■ Problem requirements: Below are the records; pull every line that includes "return".

■ Dataset extract:
• • • •
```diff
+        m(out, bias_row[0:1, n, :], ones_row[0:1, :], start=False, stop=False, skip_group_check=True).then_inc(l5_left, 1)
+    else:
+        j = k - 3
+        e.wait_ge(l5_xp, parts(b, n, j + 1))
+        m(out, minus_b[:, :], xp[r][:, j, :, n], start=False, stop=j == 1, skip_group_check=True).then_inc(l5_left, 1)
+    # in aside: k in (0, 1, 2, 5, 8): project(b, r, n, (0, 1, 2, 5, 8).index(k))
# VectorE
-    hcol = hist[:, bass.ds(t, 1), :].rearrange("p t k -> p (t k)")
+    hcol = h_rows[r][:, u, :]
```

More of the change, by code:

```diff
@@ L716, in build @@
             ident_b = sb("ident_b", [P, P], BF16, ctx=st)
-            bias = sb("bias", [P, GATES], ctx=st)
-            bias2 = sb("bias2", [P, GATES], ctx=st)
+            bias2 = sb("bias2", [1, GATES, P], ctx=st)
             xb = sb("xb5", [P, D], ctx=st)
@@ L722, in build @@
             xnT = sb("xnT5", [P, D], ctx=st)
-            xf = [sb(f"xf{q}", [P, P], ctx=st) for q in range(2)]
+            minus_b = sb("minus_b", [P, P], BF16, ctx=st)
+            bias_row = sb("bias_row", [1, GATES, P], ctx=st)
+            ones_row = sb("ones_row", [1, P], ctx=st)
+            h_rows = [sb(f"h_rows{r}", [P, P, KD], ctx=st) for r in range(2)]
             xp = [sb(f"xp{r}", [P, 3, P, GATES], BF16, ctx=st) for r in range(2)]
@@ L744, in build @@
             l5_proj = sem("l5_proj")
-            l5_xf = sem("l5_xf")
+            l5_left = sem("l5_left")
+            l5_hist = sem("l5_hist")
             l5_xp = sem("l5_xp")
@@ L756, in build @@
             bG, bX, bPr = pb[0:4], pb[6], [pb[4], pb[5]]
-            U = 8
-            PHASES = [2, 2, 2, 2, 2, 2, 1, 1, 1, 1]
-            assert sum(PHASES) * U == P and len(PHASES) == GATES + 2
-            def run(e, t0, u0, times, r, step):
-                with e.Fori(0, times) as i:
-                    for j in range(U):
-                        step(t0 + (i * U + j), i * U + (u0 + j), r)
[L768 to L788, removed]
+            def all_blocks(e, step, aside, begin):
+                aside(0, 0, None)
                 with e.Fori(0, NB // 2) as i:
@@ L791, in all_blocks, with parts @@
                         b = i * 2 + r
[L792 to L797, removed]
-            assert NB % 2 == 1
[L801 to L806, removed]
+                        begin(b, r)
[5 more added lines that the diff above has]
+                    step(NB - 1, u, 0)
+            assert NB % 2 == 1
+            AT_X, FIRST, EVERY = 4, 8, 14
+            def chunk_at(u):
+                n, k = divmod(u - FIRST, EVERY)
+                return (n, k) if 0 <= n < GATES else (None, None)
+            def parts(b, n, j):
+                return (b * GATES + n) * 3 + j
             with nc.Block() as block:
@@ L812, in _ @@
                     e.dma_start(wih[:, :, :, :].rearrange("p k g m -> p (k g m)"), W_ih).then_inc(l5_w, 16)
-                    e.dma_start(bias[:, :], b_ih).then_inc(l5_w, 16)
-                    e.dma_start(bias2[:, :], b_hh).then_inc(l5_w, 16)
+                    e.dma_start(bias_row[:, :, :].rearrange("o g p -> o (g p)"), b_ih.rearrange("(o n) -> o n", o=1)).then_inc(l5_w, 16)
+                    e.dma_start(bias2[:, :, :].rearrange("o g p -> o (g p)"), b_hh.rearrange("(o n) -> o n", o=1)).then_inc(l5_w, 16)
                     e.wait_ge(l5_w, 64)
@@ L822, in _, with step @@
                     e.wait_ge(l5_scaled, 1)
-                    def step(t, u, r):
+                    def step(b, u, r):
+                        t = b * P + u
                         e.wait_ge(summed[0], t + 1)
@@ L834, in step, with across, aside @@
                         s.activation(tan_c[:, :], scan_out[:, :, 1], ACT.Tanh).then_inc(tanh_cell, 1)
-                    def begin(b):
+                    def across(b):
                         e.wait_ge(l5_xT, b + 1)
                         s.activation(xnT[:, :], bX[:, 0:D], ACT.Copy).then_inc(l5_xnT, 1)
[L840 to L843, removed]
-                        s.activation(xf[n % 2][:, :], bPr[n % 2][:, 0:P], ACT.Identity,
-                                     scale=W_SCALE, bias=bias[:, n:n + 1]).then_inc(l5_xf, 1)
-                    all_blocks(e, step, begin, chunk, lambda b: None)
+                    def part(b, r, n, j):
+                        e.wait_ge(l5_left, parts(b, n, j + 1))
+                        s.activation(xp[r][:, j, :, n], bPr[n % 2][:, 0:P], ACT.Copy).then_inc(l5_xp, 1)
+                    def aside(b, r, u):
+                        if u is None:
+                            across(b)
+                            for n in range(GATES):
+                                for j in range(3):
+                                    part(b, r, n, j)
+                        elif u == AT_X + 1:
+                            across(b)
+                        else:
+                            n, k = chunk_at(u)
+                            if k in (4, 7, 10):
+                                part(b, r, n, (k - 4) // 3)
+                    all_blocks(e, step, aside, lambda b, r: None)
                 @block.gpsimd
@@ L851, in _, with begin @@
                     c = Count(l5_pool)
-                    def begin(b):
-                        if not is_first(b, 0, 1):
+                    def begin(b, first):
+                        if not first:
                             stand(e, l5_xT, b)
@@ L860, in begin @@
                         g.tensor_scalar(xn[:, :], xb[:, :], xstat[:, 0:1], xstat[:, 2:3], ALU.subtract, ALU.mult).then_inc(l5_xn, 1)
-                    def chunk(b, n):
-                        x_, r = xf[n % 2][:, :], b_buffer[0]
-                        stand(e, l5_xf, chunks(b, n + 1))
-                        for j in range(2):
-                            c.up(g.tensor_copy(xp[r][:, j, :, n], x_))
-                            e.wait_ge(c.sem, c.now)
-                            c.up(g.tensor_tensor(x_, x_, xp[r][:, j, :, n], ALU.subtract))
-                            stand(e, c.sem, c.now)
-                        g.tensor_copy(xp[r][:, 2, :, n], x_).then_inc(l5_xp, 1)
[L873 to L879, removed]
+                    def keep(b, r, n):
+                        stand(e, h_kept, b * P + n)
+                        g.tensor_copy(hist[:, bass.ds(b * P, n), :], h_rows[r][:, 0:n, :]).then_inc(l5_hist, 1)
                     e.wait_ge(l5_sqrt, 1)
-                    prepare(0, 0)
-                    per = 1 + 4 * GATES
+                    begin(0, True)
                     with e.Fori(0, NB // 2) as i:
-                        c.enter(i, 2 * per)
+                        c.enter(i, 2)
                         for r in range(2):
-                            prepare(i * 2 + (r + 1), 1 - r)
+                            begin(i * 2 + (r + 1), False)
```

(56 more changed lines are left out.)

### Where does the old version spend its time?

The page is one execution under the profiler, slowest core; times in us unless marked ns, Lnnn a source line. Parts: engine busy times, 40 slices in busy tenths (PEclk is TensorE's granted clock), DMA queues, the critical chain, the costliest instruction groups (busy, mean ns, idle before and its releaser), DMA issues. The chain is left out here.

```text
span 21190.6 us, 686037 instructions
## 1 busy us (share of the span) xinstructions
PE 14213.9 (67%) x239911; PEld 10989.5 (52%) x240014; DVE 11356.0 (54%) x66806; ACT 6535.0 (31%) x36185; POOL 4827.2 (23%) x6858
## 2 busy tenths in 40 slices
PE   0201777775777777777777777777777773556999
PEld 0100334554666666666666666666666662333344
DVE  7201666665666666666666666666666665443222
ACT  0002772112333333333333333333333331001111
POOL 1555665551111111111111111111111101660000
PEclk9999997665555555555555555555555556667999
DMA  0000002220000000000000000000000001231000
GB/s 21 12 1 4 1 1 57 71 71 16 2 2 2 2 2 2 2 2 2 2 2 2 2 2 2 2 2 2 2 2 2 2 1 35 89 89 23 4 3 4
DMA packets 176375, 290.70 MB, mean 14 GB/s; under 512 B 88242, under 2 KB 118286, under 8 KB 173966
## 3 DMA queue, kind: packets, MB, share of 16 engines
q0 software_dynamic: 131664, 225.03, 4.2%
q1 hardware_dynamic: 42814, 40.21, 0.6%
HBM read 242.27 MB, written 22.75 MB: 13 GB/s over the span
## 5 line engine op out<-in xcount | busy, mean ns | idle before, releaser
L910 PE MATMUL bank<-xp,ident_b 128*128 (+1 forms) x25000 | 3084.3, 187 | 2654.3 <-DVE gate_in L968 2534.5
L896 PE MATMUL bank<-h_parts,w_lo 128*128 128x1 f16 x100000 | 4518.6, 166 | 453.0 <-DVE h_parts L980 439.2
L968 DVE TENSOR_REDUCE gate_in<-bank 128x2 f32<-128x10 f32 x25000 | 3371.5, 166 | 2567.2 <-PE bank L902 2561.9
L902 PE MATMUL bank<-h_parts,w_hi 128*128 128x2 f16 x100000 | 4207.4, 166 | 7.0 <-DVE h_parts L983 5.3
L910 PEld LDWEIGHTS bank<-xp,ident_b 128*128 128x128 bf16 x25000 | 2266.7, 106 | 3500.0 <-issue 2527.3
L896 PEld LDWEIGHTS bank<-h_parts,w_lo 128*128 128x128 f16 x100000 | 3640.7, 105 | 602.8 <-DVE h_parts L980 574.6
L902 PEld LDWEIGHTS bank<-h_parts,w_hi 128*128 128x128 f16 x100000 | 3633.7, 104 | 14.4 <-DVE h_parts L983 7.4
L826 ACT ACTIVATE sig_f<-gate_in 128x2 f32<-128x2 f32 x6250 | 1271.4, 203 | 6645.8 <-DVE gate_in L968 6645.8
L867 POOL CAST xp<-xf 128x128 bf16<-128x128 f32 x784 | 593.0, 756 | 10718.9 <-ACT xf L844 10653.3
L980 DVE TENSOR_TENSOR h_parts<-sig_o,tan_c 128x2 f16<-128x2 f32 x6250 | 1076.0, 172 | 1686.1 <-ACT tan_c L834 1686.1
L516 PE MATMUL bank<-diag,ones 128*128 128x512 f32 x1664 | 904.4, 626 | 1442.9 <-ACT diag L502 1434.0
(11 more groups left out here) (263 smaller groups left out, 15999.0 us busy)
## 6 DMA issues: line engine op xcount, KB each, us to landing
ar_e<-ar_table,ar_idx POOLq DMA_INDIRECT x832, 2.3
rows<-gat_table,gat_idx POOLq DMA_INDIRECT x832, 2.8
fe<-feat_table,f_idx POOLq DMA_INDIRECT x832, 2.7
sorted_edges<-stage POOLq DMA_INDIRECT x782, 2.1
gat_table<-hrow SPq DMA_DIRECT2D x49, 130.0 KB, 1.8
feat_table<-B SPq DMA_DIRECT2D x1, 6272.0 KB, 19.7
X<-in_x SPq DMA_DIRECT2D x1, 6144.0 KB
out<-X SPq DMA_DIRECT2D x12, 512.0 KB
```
• • • •
■ Exercise solution:
+                return (n, k) if 0 <= n < GATES else (None, None)
+                return (b * GATES + n) * 3 + j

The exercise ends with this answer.